Dylan Thurston wrote:
> 
> On Wed, Oct 08, 2003 at 05:20:20PM -0400, Page, Bill wrote:
> > SetCategory exports only one function, = . ...
> 
> I was shocked by this, so I went and checked.  It's worse than that:
> SetCategory exports equality, printing (standard and LaTex), and
> hashing.  This was my major peeve with the Haskell type system (in
> Haskell terms, Print and Eq are parents of the Num class).
> 
> For a good reason why all 3 of these functions are absolutely wrong as
> parents of, say, Ring, consider trying to define a type of constructible
> reals: numbers that lazily compute themselves to as many digits as
> requested.  There are good algorithms for doing this, and it would be
> immensely useful for a CAS like AXIOM, but there is no way to make it
> support equality, printing, or hashing.  (Well, for printing you would
> probably just have it print some number of digits.  But how many digits?
> That really needs to be a parameter, but there's no room for that here.)
> 
> As another way to see that these definitions are wrong, consider that
> "printing" has nothing at all to do with the structure of, say, a group.
> If you have a function that needs its arguments to be both in a group
> and printable, it should say so, not have it be implied by the type
> system!
> 
> Peace,
>         Dylan

There seems to be some misunderstanding of the inheritance mechanism of the
Axiom hierarchy. Even though most types (group, ring, etc) are descendents of
SetCategory, and we all know that the word problem in group theory is in general
unsolvable, it does not mean that when a particular group or ring that has an
equality testing algorithm that this function must be inherited from the
SetCategory one. In fact, in any descendent domain the set equality function
will be overriden whenever the descendent actually defines equality.
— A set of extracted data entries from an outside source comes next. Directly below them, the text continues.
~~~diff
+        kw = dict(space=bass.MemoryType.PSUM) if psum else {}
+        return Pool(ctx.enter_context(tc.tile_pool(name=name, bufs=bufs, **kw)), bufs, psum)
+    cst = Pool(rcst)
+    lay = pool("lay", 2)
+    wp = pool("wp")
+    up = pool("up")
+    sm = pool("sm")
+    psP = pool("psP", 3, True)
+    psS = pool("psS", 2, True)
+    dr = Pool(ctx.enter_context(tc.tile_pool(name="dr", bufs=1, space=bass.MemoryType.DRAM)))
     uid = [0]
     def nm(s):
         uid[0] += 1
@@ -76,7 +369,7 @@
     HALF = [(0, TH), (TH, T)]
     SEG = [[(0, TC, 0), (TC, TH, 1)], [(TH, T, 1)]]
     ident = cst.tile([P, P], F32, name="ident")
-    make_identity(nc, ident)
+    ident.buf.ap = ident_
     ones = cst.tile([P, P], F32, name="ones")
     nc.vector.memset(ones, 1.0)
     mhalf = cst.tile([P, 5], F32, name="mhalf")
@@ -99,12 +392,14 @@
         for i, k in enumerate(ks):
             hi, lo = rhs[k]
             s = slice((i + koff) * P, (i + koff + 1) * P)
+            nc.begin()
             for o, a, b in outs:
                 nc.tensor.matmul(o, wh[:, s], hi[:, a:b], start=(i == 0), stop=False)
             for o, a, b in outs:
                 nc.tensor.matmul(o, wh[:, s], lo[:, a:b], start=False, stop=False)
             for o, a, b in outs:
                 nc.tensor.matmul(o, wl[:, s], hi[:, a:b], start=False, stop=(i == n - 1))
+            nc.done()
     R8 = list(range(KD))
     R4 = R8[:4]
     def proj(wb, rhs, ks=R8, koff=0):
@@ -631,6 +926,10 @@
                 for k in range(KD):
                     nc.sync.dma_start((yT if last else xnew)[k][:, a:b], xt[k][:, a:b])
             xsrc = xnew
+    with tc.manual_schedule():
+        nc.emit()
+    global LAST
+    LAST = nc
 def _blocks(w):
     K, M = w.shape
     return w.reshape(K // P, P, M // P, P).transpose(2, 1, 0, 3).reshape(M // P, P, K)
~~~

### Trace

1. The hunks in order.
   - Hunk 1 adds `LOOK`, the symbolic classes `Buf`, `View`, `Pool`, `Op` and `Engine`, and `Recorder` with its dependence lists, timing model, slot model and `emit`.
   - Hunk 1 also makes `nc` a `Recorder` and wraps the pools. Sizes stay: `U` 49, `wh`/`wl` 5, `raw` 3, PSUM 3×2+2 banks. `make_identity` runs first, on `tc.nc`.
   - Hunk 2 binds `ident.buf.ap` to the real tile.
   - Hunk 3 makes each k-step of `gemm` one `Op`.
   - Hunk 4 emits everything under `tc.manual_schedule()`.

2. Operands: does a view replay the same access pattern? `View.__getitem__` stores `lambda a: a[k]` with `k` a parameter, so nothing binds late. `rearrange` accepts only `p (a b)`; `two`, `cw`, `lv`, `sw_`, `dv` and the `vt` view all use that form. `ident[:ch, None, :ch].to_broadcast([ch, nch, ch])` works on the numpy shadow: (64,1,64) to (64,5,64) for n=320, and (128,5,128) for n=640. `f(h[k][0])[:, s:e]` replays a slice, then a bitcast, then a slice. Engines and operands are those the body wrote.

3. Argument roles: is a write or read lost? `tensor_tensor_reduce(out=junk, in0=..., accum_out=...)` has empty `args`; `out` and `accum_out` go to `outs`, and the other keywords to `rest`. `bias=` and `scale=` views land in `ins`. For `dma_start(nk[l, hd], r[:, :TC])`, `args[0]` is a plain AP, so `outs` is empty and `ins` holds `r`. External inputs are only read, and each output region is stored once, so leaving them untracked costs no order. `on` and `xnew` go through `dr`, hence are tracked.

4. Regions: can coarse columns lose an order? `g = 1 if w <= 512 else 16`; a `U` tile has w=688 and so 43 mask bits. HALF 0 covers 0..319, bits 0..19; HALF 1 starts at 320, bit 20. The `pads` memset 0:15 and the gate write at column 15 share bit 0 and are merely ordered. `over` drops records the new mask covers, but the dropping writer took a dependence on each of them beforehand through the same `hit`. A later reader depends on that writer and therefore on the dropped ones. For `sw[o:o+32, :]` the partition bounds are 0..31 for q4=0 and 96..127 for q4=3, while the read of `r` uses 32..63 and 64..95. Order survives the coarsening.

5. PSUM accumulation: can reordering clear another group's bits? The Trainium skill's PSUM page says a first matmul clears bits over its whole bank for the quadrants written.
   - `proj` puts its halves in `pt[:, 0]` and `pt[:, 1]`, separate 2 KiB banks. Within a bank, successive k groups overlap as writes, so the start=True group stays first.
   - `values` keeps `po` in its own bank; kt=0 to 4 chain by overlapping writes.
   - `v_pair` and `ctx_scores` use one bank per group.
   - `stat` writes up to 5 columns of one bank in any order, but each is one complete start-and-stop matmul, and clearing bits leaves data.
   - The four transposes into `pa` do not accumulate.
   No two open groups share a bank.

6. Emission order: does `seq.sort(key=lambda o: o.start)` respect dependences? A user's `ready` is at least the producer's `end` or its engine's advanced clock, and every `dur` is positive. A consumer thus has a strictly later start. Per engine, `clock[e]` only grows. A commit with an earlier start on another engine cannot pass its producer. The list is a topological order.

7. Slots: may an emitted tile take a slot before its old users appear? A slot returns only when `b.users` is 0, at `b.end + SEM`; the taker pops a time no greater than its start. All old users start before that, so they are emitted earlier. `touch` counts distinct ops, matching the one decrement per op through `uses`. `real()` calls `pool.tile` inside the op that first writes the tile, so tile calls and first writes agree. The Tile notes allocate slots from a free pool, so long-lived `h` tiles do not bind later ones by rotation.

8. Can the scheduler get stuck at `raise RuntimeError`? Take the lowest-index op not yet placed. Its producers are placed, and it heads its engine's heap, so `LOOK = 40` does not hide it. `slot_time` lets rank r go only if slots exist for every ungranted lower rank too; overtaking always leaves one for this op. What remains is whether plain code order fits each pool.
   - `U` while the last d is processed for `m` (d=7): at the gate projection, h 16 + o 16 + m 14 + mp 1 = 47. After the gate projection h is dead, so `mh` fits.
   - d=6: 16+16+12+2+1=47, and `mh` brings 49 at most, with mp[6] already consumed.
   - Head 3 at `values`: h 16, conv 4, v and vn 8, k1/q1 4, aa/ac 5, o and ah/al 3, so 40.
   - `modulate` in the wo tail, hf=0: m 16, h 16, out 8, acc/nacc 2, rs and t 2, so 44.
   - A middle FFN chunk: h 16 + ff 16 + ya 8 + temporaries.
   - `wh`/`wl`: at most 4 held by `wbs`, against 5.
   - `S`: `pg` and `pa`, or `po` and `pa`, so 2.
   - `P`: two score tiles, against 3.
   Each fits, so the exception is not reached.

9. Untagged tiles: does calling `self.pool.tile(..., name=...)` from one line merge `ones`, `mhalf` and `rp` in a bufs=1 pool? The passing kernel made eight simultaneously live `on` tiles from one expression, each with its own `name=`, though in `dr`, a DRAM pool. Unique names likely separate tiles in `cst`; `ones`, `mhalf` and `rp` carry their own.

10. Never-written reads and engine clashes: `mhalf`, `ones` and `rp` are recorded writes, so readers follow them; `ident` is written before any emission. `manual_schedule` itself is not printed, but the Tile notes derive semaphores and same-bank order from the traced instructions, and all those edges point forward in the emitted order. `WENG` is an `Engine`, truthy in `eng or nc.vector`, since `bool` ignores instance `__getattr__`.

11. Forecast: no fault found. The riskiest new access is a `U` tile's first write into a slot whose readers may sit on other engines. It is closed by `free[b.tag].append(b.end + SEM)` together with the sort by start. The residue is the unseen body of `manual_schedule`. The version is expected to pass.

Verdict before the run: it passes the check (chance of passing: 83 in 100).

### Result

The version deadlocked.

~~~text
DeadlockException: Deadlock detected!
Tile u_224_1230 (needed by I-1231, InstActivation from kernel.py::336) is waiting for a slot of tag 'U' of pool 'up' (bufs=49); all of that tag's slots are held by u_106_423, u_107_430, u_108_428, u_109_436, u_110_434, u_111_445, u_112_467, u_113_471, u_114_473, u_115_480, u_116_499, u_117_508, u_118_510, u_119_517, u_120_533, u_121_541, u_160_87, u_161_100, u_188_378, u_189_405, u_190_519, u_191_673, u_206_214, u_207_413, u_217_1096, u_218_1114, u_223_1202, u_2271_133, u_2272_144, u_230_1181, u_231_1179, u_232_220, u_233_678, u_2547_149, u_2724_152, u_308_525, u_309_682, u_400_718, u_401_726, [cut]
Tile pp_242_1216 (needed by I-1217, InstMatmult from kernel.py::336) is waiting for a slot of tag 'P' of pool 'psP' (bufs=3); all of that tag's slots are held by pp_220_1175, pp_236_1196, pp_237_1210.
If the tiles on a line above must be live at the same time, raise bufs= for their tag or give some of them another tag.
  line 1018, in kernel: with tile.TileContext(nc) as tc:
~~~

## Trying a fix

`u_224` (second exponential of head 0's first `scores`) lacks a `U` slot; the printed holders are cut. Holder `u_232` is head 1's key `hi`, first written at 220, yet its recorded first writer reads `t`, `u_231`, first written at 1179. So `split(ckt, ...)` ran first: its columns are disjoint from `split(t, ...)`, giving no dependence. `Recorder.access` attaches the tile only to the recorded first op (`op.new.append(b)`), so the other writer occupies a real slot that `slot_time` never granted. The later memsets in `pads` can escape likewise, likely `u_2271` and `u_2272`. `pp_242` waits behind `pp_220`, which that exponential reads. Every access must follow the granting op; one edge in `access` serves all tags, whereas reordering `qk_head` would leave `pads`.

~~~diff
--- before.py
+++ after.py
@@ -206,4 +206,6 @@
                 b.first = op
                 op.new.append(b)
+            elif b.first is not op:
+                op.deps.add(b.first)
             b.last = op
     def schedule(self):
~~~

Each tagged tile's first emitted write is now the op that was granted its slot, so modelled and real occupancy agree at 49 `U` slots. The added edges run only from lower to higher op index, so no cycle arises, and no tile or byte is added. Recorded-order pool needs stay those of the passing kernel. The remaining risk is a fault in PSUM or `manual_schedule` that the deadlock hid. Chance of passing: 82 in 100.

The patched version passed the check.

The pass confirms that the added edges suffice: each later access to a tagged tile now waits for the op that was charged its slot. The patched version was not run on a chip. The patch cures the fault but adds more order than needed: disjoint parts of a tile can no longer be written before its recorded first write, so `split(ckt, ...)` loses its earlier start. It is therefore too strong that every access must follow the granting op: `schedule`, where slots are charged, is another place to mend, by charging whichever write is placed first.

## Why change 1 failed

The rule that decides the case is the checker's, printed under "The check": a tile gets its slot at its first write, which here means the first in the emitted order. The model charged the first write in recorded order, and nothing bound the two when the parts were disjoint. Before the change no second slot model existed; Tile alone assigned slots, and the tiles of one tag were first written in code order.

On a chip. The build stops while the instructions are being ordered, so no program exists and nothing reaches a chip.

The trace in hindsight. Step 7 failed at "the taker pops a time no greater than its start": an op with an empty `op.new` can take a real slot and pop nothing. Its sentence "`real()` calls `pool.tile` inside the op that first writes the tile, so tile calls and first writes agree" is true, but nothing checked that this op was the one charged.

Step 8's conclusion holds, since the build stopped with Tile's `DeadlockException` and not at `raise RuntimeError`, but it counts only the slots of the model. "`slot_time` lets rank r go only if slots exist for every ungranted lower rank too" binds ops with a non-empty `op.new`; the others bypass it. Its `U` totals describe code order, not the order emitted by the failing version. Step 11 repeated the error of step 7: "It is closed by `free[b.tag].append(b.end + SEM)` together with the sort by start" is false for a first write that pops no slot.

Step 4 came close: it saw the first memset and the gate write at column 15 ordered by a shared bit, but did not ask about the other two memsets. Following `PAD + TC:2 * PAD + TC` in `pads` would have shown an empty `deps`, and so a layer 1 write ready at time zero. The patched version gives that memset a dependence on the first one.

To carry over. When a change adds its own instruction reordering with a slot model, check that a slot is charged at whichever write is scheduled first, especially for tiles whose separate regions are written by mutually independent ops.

If the
descendent does not, then it is inherited, say, from the equality function of
the data-representation.  If a finite group has its elements somehow encoded by
a bijection to a set of integers, it would be reasonable, though not obligatory,
to inherit the equality test from integers. This inheritance can be explicitly
given as, for example,
  x = y == x$Rep = y$Rep

The same holds for the print function. Each domain can have its own print
function, or inherit it from the domain that is used as its representation.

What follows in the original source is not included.